Installment loan – repay loans in installments

In an installment loan, the borrower repays the loan amount provided by the lender in the form of installments (installments) (see also Loan). These partial amounts usually consist of the repayment portion and the loan interest. With the redemption portion of the borrowed money is paid off, while the interest is to qualify as consideration for the lending. As a result of the ongoing repayment, the outstanding loan amount is reduced as the term of the loan matures.

In the case of an installment loan, constant loan installments are usually agreed for the entire repayment period, which are to be paid on a monthly basis. These equal installments (annuities) include not only the repayment share but also the interest. For this annuity repayment, the total annual exposure for the borrower remains the same throughout the term. Alternatively, there are repayment modalities in which only the repayment rate remains constant, but the current payments decline. The decreasing overall burden results from the continuously falling interest payments, which result from the reduced residual debt. Amortization and interest payments are therefore paid separately.

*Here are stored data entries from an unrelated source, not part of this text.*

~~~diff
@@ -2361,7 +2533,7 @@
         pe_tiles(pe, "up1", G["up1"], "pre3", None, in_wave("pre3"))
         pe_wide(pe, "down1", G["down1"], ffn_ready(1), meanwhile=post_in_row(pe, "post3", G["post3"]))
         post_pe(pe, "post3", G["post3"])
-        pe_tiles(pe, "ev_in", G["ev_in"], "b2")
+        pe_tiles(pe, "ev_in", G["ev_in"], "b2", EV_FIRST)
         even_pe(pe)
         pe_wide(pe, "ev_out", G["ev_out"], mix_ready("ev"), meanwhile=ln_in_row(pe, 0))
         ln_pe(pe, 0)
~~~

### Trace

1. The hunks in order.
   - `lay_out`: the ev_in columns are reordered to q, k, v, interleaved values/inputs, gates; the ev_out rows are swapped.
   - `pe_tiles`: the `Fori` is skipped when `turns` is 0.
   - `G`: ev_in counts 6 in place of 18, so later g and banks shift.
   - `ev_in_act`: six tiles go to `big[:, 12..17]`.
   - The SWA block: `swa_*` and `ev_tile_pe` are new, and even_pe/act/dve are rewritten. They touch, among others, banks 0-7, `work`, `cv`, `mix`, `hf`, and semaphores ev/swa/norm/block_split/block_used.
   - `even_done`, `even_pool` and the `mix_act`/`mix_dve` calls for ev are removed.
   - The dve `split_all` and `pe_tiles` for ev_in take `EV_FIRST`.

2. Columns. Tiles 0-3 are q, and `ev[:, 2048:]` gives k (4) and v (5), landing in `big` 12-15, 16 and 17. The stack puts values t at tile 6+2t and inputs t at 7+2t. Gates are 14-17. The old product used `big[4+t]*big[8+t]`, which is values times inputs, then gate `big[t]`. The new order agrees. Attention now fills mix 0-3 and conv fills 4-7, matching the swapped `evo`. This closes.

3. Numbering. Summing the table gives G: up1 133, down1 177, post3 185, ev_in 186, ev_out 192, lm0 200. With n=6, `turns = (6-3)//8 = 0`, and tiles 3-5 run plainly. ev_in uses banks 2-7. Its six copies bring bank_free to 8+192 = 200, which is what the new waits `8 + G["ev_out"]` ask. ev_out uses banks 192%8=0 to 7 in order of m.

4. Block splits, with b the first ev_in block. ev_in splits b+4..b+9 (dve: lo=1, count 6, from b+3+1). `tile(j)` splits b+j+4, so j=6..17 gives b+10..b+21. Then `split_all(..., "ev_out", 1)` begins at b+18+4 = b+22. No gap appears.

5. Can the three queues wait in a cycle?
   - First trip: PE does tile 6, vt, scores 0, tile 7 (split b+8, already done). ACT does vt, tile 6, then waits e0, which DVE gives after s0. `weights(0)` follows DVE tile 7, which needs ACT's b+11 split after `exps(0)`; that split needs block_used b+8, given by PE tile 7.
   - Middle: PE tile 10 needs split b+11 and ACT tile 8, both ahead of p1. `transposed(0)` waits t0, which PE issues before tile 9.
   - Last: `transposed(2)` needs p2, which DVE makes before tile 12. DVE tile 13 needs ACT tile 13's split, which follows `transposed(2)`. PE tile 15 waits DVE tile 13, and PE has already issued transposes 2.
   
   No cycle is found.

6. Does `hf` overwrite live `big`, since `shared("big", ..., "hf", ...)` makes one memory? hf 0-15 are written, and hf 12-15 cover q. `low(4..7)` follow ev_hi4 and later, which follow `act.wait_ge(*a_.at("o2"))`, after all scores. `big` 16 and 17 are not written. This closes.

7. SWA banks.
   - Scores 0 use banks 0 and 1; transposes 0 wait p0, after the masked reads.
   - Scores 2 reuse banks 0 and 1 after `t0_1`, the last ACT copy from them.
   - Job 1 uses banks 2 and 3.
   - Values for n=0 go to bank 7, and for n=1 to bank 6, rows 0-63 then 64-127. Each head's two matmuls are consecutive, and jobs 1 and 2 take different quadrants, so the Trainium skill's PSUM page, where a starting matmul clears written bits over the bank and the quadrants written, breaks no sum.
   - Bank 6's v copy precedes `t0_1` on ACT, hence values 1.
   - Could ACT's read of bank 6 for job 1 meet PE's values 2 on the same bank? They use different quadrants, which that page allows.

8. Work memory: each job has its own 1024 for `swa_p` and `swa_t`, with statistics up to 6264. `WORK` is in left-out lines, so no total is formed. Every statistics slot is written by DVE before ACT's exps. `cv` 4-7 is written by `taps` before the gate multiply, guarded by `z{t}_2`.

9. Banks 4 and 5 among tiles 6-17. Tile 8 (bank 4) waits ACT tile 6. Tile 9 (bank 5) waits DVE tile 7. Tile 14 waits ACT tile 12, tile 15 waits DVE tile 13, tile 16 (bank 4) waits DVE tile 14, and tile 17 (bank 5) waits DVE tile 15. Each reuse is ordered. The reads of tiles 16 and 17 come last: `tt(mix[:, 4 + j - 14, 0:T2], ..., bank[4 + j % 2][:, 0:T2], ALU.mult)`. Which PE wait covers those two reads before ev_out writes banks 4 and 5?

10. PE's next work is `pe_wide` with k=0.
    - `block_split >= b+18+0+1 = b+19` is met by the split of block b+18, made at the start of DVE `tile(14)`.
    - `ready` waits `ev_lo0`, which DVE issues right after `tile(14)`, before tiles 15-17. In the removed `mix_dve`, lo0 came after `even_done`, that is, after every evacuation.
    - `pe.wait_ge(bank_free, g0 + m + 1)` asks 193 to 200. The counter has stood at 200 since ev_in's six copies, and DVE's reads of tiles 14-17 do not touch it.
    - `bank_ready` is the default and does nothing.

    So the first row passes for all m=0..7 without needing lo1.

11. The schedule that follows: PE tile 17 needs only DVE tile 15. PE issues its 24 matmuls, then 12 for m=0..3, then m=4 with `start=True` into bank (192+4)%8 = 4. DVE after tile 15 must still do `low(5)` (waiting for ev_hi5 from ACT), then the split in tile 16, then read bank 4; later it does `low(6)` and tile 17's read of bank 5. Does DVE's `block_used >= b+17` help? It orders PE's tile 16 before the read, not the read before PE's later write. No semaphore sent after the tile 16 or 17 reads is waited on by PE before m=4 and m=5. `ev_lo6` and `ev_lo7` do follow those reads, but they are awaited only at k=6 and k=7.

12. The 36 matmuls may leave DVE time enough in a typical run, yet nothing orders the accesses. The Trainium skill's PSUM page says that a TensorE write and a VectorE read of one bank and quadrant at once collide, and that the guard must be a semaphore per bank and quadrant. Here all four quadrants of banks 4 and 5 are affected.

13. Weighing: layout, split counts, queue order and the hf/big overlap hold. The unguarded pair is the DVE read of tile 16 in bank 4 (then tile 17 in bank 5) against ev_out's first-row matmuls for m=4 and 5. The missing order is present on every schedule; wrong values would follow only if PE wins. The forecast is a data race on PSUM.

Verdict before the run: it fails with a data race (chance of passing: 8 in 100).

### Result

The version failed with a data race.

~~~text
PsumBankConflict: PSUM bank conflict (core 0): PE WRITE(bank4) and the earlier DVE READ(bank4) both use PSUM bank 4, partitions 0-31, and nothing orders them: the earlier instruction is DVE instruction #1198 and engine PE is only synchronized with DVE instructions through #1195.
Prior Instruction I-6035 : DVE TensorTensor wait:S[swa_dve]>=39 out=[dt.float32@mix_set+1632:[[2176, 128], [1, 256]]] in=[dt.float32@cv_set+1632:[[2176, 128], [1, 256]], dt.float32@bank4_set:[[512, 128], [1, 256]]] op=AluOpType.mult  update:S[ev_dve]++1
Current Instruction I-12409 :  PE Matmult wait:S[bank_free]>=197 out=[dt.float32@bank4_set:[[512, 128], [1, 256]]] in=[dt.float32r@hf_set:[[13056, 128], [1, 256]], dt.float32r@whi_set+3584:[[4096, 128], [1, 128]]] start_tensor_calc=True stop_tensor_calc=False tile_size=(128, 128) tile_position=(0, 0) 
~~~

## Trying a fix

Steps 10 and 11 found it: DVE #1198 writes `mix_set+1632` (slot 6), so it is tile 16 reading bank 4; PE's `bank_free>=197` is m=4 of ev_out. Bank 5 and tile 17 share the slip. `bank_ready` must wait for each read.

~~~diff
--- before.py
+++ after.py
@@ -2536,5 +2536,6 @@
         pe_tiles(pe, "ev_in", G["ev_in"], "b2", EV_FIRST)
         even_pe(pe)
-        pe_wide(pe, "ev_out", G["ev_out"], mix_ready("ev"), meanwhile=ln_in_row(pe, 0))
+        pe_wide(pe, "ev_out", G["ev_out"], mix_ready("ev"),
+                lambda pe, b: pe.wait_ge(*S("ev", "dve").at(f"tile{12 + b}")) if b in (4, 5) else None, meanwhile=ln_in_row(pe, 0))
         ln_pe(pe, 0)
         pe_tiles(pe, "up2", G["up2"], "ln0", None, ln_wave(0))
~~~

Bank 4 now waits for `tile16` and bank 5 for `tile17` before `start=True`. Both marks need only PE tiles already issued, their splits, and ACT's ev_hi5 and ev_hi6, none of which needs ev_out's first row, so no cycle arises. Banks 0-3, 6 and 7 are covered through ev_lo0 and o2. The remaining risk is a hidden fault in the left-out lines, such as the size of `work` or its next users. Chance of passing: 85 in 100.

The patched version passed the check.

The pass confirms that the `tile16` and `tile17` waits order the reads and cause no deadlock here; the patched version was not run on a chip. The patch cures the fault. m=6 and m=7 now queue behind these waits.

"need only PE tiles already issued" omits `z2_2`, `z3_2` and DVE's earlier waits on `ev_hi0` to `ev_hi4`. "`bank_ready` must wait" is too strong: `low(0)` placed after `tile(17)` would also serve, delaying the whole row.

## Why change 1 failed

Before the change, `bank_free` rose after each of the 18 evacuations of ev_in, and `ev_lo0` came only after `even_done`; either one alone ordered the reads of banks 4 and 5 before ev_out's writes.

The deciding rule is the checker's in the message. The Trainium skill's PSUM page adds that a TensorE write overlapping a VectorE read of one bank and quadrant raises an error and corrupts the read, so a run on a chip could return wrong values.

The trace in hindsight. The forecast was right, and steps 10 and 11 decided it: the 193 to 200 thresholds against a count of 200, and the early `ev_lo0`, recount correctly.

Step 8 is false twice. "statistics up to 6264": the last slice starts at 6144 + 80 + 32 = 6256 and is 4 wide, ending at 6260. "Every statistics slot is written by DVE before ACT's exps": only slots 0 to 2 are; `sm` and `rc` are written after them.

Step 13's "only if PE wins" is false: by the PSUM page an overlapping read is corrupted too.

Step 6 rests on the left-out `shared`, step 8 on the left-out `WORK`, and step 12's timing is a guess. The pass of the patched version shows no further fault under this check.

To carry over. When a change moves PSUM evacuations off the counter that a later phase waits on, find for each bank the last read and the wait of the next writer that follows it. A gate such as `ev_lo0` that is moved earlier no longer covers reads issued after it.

What and how can be financed by installment loan?

With a installment loan, purchases worth approximately € 1,000 to € 120,000 can be financed, whereby these limits vary depending on the provider. Compared to the credit line, it represents the cheaper option because the interest rates are lower. In case of permanent financial bottlenecks, which entail a recurrent overdraft of the credit line on the current account, installment credit is therefore preferable. Its term is within a time frame of one to a maximum of ten years. The amount of the interest rate depends on the creditworthiness of the borrower.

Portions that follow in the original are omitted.